I'm a undergraduate student in mathematics and I'm applying for a scientific-initiation (or maybe undergraduate-research) scholarship in which I'll study a certain topic in mathematics (so I'll not really do any research, despite the name of the program).
To enroll in the program, I have to submit an eight-page project describing what I'm going to do, with a schedule for the duration of the program, methodologies, and references. Formally, the project text must contain a summary, introduction, objectives, methods (or methodology), a schedule of activities, and references.
For the methodology/methods, I'll just say what I'll do: read the theory in the main reference text, maybe rephrase some definitions or results and make some additional remarks, do the exercises, maybe construct some new examples/counterexamples. I think it's a bit too direct but I'm not very concerned with this part. The same applies to the references.
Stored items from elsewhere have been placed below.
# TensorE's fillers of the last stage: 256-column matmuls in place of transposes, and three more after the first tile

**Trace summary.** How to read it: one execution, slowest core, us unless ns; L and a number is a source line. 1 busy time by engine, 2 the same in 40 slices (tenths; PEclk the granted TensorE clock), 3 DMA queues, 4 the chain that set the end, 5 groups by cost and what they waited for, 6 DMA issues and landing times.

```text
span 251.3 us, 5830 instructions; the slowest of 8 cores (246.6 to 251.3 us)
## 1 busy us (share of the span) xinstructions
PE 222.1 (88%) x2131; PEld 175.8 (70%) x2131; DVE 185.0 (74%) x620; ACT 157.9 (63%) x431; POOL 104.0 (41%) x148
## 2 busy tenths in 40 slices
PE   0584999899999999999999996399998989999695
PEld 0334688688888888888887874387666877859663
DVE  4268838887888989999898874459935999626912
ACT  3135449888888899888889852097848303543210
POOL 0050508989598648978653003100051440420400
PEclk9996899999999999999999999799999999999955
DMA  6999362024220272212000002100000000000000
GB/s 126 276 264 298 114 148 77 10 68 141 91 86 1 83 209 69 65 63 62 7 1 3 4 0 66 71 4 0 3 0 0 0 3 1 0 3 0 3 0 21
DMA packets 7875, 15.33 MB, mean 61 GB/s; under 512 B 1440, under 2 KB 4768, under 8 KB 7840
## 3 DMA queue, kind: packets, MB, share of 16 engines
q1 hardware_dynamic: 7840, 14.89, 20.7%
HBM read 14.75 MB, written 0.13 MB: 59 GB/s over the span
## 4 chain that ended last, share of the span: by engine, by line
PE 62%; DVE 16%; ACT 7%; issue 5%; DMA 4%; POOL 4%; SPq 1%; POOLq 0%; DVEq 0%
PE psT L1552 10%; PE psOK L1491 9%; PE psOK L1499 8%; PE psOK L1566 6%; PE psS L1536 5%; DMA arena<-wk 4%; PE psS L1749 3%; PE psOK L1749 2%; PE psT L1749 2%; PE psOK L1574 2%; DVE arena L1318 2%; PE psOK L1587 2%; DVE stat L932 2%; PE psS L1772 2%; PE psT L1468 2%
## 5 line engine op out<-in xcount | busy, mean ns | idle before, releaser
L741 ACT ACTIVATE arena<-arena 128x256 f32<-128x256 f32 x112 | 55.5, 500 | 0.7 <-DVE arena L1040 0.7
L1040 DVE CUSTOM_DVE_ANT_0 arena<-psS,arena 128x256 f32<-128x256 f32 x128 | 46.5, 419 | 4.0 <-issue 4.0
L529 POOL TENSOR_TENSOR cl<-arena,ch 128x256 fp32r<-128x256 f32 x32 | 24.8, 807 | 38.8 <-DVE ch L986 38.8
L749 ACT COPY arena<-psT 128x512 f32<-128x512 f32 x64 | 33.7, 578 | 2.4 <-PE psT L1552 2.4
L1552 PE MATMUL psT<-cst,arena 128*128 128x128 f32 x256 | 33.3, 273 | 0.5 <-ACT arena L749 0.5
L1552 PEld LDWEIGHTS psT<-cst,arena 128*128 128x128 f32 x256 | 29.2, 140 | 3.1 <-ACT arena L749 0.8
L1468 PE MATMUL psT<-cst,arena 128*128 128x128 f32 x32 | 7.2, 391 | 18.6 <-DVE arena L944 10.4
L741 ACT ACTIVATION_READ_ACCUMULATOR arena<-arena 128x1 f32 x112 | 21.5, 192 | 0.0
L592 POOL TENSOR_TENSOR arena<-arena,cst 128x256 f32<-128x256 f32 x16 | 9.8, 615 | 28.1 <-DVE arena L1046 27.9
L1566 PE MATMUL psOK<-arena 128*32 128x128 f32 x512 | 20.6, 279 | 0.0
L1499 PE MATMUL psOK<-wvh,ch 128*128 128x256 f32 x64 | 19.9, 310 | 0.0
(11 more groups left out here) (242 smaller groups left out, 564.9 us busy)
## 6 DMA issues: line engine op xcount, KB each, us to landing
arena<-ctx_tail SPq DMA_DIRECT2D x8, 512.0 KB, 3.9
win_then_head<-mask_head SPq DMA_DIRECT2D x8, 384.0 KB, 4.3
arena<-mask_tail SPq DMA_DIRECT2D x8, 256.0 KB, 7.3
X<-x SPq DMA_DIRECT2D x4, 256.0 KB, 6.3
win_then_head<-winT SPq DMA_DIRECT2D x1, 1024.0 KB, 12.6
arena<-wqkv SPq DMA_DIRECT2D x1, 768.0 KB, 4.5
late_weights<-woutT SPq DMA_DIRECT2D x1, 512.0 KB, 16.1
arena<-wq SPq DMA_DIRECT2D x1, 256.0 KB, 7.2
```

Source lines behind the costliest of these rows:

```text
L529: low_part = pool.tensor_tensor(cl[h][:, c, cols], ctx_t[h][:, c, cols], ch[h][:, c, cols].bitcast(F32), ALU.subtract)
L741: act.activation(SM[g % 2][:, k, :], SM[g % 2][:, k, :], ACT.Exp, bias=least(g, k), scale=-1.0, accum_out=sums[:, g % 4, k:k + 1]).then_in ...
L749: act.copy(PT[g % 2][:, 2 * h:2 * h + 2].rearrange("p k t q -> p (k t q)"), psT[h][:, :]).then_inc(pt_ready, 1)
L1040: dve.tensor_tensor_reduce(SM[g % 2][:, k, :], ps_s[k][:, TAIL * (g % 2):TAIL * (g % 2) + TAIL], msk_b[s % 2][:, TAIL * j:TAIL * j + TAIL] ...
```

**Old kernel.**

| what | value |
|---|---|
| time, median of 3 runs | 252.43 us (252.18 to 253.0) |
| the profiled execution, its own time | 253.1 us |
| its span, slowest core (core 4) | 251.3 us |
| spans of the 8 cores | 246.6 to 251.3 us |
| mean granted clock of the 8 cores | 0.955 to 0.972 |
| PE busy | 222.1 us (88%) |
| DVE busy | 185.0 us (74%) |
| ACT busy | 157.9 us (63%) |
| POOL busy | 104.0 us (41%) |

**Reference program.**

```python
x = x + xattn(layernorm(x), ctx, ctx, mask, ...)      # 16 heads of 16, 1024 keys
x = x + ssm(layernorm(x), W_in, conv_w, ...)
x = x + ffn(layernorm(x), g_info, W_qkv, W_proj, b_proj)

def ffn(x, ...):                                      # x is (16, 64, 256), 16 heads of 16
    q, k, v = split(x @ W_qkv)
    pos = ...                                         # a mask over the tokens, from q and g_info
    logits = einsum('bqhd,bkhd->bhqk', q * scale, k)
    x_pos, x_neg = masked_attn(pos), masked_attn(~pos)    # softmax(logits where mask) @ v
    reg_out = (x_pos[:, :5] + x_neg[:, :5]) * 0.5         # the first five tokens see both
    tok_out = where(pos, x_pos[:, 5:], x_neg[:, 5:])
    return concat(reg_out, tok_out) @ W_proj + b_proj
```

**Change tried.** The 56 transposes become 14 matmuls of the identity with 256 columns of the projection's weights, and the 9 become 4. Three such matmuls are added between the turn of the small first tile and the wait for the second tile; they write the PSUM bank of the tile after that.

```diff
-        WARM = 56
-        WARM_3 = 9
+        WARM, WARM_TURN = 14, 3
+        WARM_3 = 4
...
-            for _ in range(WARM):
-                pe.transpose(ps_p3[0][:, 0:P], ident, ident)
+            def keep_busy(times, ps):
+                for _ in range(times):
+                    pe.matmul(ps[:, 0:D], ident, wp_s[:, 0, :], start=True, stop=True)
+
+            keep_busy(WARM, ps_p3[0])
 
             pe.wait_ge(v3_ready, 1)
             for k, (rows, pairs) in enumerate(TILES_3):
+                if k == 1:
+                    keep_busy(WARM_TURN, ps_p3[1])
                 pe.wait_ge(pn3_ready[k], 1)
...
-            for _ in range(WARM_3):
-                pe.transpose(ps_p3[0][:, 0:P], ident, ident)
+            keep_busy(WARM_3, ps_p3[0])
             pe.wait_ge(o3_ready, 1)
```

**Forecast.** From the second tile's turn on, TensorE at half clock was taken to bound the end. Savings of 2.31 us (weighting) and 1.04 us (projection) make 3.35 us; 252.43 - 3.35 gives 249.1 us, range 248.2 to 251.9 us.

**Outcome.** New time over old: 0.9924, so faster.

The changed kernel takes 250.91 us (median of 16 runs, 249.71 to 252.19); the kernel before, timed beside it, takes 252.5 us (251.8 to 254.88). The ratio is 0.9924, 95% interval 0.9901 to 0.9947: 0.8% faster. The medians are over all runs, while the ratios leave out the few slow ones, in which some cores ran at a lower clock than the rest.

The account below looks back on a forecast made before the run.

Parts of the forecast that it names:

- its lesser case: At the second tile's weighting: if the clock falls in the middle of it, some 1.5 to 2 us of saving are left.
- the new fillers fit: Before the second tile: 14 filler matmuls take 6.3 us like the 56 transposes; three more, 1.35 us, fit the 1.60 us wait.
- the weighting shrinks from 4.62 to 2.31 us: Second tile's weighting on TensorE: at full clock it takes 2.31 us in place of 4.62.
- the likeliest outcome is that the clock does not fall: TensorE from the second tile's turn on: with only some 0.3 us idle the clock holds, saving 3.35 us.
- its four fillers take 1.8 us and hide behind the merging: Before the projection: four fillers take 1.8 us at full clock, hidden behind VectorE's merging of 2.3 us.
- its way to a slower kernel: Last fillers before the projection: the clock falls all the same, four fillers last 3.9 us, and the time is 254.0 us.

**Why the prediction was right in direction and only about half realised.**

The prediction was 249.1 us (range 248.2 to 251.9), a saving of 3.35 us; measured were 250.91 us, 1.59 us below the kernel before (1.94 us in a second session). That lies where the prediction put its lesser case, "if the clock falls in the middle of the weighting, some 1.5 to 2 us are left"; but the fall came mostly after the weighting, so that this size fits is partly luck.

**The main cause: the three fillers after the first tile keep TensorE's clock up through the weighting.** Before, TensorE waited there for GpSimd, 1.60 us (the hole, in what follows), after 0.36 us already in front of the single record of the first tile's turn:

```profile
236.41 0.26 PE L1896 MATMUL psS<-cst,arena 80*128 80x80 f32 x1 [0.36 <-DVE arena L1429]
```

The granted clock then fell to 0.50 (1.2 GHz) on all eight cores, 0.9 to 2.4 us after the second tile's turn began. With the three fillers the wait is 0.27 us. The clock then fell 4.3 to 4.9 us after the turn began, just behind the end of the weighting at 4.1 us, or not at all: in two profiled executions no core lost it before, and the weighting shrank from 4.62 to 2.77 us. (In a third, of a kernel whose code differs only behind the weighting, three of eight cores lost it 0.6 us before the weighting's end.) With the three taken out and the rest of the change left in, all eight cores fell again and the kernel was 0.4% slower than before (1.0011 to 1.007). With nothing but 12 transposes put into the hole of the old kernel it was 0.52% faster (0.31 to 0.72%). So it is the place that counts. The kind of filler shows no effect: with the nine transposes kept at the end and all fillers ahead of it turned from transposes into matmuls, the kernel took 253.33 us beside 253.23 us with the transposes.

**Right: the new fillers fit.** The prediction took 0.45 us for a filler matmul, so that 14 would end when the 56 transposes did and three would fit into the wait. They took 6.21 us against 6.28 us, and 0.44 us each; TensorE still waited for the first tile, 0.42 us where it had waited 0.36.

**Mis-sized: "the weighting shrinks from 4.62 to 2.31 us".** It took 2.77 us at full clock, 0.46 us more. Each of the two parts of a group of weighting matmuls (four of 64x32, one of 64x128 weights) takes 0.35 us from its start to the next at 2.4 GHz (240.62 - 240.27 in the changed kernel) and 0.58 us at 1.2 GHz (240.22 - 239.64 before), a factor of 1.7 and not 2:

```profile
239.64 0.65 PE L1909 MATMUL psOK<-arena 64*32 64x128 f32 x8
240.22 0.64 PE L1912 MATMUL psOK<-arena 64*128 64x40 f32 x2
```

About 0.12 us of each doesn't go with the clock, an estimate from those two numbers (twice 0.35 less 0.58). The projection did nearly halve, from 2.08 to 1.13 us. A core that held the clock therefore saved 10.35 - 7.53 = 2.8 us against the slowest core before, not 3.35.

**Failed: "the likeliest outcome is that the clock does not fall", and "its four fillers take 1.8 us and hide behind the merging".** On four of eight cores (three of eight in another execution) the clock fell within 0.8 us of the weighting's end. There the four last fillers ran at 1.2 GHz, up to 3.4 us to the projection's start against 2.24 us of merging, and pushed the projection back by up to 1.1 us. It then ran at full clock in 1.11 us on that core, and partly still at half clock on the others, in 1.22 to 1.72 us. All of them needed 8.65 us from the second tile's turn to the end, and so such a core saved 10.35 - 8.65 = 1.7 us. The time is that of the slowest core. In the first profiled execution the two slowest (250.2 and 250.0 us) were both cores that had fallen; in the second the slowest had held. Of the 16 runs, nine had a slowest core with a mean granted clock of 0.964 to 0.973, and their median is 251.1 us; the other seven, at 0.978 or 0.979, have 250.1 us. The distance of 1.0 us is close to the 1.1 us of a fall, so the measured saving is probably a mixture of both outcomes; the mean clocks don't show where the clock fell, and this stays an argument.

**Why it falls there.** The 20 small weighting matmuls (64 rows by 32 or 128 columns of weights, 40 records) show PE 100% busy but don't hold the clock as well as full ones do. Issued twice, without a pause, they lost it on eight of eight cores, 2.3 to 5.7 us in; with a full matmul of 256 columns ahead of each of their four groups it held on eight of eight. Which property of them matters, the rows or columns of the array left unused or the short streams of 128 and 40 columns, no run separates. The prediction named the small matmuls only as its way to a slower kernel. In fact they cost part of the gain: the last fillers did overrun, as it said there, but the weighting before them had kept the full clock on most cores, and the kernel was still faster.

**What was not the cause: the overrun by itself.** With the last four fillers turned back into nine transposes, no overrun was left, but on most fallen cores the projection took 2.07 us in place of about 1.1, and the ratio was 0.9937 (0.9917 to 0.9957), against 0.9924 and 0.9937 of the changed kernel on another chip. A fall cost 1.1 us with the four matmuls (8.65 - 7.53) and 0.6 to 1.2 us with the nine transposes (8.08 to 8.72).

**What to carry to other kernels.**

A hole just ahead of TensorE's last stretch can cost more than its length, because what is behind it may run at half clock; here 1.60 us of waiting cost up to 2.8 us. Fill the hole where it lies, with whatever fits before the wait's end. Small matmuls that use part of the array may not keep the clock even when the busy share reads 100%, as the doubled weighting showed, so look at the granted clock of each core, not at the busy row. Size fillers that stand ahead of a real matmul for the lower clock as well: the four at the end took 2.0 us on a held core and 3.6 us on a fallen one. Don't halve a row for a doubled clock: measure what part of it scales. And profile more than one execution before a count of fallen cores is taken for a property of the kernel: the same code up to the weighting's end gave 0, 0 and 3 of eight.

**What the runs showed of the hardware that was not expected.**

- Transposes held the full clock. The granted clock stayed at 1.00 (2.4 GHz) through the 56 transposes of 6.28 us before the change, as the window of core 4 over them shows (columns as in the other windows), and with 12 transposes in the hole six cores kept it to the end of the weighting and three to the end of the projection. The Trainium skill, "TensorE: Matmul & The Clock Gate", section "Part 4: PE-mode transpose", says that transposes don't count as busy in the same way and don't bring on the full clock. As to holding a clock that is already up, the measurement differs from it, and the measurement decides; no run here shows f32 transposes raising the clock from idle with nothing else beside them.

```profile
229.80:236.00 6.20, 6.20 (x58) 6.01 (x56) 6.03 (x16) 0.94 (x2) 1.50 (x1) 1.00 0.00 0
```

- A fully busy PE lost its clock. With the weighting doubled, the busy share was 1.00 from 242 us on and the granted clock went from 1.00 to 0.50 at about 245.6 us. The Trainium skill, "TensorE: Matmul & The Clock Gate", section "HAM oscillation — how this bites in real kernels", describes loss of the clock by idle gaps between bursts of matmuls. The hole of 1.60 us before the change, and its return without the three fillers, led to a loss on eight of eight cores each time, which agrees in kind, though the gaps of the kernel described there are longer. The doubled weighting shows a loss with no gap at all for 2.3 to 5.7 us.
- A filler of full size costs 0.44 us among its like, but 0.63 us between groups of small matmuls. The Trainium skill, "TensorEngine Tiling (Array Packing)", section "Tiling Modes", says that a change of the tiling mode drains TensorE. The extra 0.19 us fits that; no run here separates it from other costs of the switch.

My problem is: I don't have any knowledge of the subject (beyond the very basic) I'm going to study (and don't have time to further study it until the deliver of this document), so I don't know what to say in most of this document sections. I'll just pick a book on the subject and study it. In the summary, I quite already said that, and I don't really know what to write in the introduction and objectives.
I'm a bit concerned of talking about this to my advisor, because we already talked and it seemed clear that I should write the document all by myself. Maybe it's just me not being able to write down some very simple things of what I'm going to do.